Richard Trembath
When I suggested this article to the editors of Australian Policy and History (which is now some time ago) there was considerable discussion in the media about the strain on Australia’s health services, partly as the result of the pandemic, and partly as the result of long-term structural issues. For example, Chip Le Grand, an early, and trenchant, critic, of the Victorian government’s COVID policies, assessed the state of Medicare in December 2022:
Primary health care in Australia is funded by a broken model . . .[which] discourages general practices from providing the care people with chronic illness need to keep them out of hospital . . .There is broad consensus among healthcare experts that Medicare, a scheme designed at a time when people mostly went to doctors to treat injuries and infections, has not kept pace with changing demands in Australia, where two-thirds of the disease burden is now caused by chronic illness.
Le Grand’s proposed solution, drawn from the Grattan Institute, involves the creation of ‘multidisciplinary teams of clinicians’.[i] More of that later. Over the last four months discussion about Medicare ‘reform’ has strengthened: Mark Butler, the Federal Minister of Health and Aged Care, has recently announced a raft of changes, stating that there may be more, if necessary,[ii] state governments have offered various solutions, opinion pieces in the media have abounded, often reflecting wider political differences within Australian society. So, now, within a developing situation, I feel like someone trying to spray-paint the exterior of the car, while that vehicle is belting down the Western Highway.
In this article I shall place various views on the health of our health system within the appropriate historical context which goes back at least to the establishment of Medibank in 1975, and its resuscitation as Medicare in 1984 under the freshly elected Hawke government. Despite the frequent claim that our health system ‘is the envy of the world’ [iii] I contend that Medicare has not been universally accepted by Australian conservatives and is currently seen by many as ‘broken’, a term that is in danger of becoming a cliché in this context. The Albanese government has recently increased funding to Medicare, an initiative which I think is popular with the electorate. However, our national health arrangements are in a period where the threat of infectious disease has also focussed attention on how we deal with the medical and care problems associated with our extended life spans.
Medibank, Australia’s original national health scheme, was implemented in the last tortured year of the Whitlam government. Prior to that, the Federal presence in the nation’s health systems was limited. One of the more significant Commonwealth acts was the Chifley government’s establishment in 1948 of the Pharmaceutical Benefits Scheme.
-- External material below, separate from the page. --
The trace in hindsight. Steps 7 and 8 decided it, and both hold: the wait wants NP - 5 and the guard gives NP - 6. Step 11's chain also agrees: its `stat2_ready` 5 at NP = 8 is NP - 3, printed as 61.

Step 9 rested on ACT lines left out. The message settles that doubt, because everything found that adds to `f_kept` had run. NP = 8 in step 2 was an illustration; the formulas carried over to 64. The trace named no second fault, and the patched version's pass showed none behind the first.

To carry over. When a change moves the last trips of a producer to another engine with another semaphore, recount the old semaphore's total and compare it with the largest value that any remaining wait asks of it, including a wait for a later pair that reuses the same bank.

In a presage of what was to come, opposition to this measure from medical associations and conservative interests was venomous, prolonged and expensive, involving several High Court challenges and a referendum in 1946 which – amazingly – was successful and gave the Commonwealth power over some social services. Another early initiative was the implementation of free hospital care in Queensland in January 1946, created by a Labor administration, secure with a healthy gerrymander. It was preserved by its Country Party successors, who also enjoyed the benefits of a gerrymander, until it was subsumed into Medibank. Otherwise, as the ubiquitous Stephen Duckett states, ‘shambolic arrangements . . . characterised health insurance under the Liberals’ during the 1950s and 1960s with a reliance on ‘encouraging voluntary arrangements’, producing a system so Byzantine, experts struggled to explain it.[iv]
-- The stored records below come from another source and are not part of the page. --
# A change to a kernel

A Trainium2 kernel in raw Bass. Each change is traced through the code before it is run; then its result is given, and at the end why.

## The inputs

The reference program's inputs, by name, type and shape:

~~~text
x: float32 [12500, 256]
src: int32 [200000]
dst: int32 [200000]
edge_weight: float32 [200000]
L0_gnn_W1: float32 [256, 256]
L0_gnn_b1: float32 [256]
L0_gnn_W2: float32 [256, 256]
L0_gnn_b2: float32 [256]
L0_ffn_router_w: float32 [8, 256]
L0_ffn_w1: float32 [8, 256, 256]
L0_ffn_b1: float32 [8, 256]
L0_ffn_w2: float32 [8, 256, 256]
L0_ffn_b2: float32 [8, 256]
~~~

Despite being an ‘It’s Time’ campaign commitment in 1972, Medibank was one of those core proposals bitterly opposed by conservative parties, enraged at being ousted from power after holding it since 1949.[v] Their parliamentary obstruction of Labor legislation, including Medibank, led to a double dissolution in 1974 – which is not that unusual in Australia– but the subsequent joint sitting of Parliament is unique so far. Finally, Medibank got up, coming into effect on 1 October 1975. Six weeks later the Whitlam government was ousted. Malcolm Fraser reneged on this commitment to preserve a national health scheme and his government incontinently shed ministers in the Health portfolio, amending private insurance arrangements in an inept and ad hoc basis. As noted above, the Hawke government returned to a national health scheme in 1984, though ‘implementation of the policy was not easy’.[vi]
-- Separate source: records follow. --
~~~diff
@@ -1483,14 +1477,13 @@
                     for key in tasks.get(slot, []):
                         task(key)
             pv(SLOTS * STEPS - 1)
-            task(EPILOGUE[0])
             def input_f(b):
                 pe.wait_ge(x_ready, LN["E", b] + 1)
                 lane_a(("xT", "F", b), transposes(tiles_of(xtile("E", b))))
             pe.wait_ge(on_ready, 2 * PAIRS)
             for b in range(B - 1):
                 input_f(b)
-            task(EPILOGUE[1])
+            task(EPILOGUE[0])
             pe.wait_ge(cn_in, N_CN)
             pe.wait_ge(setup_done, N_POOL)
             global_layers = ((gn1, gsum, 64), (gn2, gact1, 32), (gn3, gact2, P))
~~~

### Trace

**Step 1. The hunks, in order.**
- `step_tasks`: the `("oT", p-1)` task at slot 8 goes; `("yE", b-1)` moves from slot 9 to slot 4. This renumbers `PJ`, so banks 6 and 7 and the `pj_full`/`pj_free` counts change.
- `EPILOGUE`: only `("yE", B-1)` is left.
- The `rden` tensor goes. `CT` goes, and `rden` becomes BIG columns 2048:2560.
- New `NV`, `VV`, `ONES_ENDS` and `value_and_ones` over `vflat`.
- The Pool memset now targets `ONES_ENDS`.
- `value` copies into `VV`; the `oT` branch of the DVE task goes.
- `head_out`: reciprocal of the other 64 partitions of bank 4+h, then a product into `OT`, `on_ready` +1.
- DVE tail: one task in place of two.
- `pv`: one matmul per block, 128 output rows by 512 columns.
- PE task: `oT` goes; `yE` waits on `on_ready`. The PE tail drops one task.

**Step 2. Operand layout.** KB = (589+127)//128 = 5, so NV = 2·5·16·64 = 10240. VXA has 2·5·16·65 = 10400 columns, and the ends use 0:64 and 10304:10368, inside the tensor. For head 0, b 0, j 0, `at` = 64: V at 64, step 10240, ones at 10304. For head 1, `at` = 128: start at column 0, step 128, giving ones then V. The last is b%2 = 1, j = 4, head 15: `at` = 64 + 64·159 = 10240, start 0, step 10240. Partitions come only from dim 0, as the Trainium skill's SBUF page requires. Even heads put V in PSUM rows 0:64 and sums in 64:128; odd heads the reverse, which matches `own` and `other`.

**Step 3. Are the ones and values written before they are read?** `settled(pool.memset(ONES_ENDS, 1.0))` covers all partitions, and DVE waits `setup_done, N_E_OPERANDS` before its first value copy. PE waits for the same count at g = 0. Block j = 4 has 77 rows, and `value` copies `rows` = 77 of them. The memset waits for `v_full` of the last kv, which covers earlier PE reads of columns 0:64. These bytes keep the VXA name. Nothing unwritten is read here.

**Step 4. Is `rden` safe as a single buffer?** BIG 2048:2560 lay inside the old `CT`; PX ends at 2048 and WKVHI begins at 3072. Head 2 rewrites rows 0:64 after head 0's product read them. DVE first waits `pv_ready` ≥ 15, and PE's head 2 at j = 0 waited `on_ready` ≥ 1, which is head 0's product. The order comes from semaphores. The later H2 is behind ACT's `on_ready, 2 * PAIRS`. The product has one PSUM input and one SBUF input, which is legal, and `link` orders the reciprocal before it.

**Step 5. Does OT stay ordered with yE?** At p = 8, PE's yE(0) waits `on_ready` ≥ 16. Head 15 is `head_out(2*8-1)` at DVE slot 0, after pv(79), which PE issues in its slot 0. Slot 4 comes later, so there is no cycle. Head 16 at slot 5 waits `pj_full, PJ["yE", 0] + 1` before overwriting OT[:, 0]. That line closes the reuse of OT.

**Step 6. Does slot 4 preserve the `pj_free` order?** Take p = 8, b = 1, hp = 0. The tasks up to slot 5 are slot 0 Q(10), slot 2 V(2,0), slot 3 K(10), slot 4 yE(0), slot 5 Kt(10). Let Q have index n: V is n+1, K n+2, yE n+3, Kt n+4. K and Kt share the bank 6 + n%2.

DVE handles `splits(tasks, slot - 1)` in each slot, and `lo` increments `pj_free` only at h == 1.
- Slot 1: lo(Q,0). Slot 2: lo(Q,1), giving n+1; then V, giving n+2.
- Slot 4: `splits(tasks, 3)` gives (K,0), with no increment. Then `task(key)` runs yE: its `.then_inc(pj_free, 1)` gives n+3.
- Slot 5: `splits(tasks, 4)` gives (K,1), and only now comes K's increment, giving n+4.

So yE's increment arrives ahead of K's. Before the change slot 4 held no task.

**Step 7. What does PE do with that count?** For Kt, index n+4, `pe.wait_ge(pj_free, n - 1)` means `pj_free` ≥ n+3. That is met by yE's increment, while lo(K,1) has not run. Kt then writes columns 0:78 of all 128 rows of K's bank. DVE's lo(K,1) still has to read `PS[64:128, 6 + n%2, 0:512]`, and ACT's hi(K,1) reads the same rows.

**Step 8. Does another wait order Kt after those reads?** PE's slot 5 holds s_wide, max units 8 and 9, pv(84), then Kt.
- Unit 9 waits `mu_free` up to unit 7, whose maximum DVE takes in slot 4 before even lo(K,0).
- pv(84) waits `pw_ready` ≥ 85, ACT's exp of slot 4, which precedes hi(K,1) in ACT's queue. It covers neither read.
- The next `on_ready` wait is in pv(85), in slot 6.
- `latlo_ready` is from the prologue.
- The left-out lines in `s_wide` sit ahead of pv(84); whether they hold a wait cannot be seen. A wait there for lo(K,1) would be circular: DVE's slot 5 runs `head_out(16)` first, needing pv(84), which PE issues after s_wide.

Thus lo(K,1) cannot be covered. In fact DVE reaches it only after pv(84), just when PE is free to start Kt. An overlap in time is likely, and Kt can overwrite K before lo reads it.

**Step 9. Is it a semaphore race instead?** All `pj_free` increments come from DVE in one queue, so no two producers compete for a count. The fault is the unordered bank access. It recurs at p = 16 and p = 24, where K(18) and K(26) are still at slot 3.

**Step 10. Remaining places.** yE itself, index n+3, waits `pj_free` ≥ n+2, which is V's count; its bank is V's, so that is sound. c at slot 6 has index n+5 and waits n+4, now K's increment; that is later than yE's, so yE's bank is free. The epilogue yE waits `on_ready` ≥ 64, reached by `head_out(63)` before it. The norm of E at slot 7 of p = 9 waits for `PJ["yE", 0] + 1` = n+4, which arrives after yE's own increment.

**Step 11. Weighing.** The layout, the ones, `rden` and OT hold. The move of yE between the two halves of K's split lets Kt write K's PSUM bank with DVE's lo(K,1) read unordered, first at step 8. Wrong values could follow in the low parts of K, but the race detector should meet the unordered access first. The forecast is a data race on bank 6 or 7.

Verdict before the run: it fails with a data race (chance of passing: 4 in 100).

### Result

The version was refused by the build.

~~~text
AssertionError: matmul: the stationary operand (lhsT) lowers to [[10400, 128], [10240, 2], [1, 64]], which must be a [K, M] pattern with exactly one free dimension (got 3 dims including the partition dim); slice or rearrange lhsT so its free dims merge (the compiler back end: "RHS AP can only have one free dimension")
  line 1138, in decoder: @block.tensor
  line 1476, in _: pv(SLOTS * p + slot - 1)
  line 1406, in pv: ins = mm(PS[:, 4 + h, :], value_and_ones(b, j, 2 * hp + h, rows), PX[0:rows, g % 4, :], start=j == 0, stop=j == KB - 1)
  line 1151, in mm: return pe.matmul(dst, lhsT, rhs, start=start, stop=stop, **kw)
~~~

Let’s pause there in 1984, because that date is relevant, significantly so, to health politics in 2023. In the article by Stephen Duckett, which I have plundered for much of the previous two paragraphs, he notes that health ‘policy has totemic status in the Labor Party … unlike practically any other area of social policy . . . members have a strong commitment to universality as the basic organising principle for access to health care.’[vii] This is true to a large degree, though not totally, as out of pocket expenses rise for GP visits, dentistry, unlike in the United Kingdom, is not covered and rebated psychology sessions have been cut by the Albanese government. But public hospitals remain a bastion of the free and universal principle.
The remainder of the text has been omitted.